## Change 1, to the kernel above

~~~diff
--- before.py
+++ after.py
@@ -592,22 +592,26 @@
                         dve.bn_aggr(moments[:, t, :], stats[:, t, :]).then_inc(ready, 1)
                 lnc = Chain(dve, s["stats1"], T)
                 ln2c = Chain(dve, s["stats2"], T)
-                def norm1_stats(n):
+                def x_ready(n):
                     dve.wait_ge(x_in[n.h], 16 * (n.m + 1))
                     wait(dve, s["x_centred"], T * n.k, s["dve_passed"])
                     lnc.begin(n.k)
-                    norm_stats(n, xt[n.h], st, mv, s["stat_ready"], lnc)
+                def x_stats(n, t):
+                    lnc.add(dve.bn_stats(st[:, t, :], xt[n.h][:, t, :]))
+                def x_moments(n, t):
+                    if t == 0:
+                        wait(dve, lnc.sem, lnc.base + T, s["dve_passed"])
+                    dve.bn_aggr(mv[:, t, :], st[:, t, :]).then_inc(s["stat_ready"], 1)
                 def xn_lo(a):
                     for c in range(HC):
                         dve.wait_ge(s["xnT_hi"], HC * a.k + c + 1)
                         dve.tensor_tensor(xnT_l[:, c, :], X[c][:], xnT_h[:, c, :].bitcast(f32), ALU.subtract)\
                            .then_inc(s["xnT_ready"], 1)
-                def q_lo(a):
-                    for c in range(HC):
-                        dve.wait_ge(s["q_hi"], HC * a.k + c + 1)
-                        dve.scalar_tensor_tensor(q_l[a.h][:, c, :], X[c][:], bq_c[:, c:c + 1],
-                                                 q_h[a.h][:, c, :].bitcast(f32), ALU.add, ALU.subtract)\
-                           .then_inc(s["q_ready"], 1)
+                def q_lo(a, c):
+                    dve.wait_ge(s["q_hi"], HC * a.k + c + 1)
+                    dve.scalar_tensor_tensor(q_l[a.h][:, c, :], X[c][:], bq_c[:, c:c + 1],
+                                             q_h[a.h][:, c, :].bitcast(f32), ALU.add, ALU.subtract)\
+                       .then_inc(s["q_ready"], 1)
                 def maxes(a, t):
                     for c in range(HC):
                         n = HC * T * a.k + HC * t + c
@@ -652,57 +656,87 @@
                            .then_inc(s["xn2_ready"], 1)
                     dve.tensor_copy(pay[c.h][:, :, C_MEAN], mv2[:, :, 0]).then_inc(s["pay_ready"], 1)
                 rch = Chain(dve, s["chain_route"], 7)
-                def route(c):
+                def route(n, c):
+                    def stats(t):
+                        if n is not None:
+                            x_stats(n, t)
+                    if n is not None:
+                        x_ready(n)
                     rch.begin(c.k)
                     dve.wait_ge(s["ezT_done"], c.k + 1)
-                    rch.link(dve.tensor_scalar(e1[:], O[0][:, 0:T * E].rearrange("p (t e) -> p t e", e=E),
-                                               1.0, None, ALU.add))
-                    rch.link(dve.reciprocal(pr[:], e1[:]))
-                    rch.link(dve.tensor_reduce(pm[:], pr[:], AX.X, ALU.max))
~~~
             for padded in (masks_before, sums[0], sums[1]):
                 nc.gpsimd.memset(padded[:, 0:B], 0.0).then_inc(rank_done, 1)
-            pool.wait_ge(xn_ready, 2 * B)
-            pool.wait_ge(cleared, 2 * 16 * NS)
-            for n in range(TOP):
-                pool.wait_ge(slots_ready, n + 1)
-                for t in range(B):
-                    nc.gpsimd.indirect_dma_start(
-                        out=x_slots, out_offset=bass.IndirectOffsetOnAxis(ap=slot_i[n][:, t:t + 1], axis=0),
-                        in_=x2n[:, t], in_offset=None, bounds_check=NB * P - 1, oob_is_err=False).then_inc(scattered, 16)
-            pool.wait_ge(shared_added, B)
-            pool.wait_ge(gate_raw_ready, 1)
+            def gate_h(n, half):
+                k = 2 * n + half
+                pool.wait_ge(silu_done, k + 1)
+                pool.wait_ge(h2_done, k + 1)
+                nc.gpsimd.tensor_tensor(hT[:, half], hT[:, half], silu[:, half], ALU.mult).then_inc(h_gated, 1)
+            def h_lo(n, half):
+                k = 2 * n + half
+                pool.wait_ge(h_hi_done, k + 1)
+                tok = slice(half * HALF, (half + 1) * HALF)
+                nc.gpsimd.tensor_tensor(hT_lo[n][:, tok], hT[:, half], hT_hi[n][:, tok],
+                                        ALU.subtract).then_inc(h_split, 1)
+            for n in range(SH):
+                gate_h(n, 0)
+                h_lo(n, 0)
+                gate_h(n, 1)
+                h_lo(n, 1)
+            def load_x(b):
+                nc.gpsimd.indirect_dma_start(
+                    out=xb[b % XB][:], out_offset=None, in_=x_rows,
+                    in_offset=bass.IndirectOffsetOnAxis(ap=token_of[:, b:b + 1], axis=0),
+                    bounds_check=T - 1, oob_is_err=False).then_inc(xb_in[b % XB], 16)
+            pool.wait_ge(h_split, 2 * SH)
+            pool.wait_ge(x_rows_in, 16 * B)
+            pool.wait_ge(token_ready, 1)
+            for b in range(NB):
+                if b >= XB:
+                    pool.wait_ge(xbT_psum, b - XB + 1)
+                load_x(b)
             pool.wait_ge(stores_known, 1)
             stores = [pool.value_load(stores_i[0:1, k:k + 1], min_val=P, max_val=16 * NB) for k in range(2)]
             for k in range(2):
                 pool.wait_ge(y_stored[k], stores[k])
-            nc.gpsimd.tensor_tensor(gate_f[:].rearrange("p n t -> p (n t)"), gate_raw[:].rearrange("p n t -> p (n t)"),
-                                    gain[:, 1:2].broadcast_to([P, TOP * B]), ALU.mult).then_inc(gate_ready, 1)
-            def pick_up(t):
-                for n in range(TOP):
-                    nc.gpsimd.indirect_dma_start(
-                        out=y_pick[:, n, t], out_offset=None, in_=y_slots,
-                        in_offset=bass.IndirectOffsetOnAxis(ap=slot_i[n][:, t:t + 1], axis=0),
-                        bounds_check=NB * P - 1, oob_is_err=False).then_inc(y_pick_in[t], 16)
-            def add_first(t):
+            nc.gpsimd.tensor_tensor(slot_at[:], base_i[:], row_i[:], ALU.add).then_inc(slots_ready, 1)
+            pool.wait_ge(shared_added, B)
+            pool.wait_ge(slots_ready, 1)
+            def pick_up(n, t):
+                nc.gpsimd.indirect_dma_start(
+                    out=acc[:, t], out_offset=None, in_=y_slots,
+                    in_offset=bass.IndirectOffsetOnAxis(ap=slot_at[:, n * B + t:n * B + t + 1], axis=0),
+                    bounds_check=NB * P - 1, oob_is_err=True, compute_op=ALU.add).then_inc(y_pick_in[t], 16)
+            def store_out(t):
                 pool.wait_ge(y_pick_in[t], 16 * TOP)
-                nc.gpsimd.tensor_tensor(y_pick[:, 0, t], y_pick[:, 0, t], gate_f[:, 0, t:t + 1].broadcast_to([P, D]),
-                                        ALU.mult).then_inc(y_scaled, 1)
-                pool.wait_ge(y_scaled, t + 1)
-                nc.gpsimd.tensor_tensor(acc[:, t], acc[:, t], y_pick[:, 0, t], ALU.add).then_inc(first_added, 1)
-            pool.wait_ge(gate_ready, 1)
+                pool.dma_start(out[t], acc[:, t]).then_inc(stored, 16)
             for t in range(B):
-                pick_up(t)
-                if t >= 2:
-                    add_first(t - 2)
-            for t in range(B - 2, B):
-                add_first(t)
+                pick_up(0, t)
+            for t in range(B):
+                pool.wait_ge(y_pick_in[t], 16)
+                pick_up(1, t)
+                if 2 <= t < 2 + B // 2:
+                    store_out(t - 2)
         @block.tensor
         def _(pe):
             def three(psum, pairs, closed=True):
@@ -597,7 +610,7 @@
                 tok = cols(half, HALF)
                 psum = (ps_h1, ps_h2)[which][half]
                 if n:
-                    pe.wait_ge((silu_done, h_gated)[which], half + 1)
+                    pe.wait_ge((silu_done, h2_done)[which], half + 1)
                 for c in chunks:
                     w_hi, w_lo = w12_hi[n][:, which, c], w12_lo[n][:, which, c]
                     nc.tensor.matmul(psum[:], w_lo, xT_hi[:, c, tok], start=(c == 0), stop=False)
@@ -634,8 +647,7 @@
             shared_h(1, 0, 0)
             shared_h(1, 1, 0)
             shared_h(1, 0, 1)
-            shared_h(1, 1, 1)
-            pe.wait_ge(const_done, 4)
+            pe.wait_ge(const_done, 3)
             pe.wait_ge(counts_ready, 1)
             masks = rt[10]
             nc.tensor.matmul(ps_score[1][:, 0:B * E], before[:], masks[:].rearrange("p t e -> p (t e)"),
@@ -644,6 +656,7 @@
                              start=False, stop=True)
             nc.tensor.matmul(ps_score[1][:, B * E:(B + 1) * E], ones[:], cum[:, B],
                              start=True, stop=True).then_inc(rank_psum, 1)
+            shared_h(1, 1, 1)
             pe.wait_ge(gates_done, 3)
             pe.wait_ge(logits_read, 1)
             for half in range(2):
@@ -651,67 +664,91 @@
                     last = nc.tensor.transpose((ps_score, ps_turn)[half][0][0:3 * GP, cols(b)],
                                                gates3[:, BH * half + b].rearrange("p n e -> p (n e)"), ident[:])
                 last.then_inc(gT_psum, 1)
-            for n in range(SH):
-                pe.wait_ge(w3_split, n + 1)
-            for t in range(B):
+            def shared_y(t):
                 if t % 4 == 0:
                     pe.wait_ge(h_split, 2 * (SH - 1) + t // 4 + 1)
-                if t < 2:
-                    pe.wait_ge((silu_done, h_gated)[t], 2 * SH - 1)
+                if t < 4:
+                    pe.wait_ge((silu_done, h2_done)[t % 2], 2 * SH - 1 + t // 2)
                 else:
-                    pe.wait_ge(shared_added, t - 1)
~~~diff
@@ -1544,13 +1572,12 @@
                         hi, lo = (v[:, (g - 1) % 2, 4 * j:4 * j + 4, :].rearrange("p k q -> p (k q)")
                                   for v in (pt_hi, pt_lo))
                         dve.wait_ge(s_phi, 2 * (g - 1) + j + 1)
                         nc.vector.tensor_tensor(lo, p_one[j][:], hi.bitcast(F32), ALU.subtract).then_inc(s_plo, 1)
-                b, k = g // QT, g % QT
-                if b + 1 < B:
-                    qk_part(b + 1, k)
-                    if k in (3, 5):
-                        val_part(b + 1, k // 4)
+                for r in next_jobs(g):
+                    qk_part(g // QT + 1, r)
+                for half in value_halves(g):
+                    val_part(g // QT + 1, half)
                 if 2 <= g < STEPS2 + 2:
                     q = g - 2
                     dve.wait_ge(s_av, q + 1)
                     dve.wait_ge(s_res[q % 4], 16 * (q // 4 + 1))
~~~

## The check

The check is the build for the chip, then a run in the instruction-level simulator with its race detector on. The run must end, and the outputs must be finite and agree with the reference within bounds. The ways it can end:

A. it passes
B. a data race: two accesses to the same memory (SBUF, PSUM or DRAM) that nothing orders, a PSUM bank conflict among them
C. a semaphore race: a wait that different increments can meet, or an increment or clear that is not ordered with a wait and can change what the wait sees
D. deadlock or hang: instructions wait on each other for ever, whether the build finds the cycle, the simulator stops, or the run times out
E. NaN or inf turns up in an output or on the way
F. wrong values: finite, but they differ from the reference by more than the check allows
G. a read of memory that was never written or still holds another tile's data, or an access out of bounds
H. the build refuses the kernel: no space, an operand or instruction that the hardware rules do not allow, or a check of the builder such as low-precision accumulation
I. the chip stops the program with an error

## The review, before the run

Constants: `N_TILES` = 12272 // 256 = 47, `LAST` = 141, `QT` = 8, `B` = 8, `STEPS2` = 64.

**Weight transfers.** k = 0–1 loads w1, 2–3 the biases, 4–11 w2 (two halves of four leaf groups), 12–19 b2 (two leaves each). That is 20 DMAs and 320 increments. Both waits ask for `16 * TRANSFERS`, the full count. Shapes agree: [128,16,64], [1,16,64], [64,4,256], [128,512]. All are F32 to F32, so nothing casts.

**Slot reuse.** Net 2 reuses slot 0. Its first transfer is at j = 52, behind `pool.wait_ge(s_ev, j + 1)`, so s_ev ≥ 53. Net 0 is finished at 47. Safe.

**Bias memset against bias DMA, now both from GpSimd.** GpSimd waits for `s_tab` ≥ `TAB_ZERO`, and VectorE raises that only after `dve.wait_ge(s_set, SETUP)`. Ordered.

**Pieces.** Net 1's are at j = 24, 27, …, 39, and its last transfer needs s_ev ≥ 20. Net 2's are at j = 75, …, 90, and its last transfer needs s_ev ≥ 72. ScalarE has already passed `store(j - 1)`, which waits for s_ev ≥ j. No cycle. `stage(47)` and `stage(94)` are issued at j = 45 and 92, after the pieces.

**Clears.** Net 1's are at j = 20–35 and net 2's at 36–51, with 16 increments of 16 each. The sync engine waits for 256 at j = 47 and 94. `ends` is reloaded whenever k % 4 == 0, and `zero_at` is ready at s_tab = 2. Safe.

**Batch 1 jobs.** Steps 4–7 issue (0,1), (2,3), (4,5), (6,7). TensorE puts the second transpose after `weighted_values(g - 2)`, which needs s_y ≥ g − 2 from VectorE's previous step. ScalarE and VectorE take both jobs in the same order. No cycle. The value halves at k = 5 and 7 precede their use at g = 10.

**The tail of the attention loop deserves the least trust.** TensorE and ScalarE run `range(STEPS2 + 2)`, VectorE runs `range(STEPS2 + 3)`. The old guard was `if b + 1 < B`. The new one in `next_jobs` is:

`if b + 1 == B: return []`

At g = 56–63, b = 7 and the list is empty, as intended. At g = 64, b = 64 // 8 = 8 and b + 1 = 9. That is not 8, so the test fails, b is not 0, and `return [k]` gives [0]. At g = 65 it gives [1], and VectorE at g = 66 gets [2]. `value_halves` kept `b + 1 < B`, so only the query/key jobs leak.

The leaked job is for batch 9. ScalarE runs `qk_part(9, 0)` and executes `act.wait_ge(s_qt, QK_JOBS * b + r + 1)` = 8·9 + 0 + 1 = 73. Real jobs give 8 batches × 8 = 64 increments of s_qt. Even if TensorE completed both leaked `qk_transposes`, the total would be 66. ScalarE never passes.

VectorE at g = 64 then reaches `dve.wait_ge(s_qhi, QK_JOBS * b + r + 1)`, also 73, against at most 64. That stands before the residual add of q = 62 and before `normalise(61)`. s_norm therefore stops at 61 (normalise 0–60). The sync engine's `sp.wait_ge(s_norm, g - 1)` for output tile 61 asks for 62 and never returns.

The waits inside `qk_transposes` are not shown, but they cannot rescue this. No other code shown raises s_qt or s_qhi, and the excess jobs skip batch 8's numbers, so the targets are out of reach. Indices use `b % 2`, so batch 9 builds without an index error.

**Work order**
Everything above from the line containing "1 == B: return" down to the line containing "VectorE at g = 64" should be copied exactly, both end lines included, and nothing else.

**Task output**
`if b + 1 == B: return []`

At g = 56–63, b = 7 and the list is empty, as intended. At g = 64, b = 64 // 8 = 8 and b + 1 = 9. That is not 8, so the test fails, b is not 0, and `return [k]` gives [0]. At g = 65 it gives [1], and VectorE at g = 66 gets [2]. `value_halves` kept `b + 1 < B`, so only the query/key jobs leak.

The leaked job is for batch 9. ScalarE runs `qk_part(9, 0)` and executes `act.wait_ge(s_qt, QK_JOBS * b + r + 1)` = 8·9 + 0 + 1 = 73. Real jobs give 8 batches × 8 = 64 increments of s_qt. Even if TensorE completed both leaked `qk_transposes`, the total would be 66. ScalarE never passes.

VectorE at g = 64 then reaches `dve.wait_ge(s_qhi, QK_JOBS * b + r + 1)`, also 73, against at most 64. That stands before the residual add of q = 62 and before `normalise(61)`. s_norm therefore stops at 61 (normalise 0–60). The sync engine's `sp.wait_ge(s_norm, g - 1)` for output tile 61 asks for 62 and never returns.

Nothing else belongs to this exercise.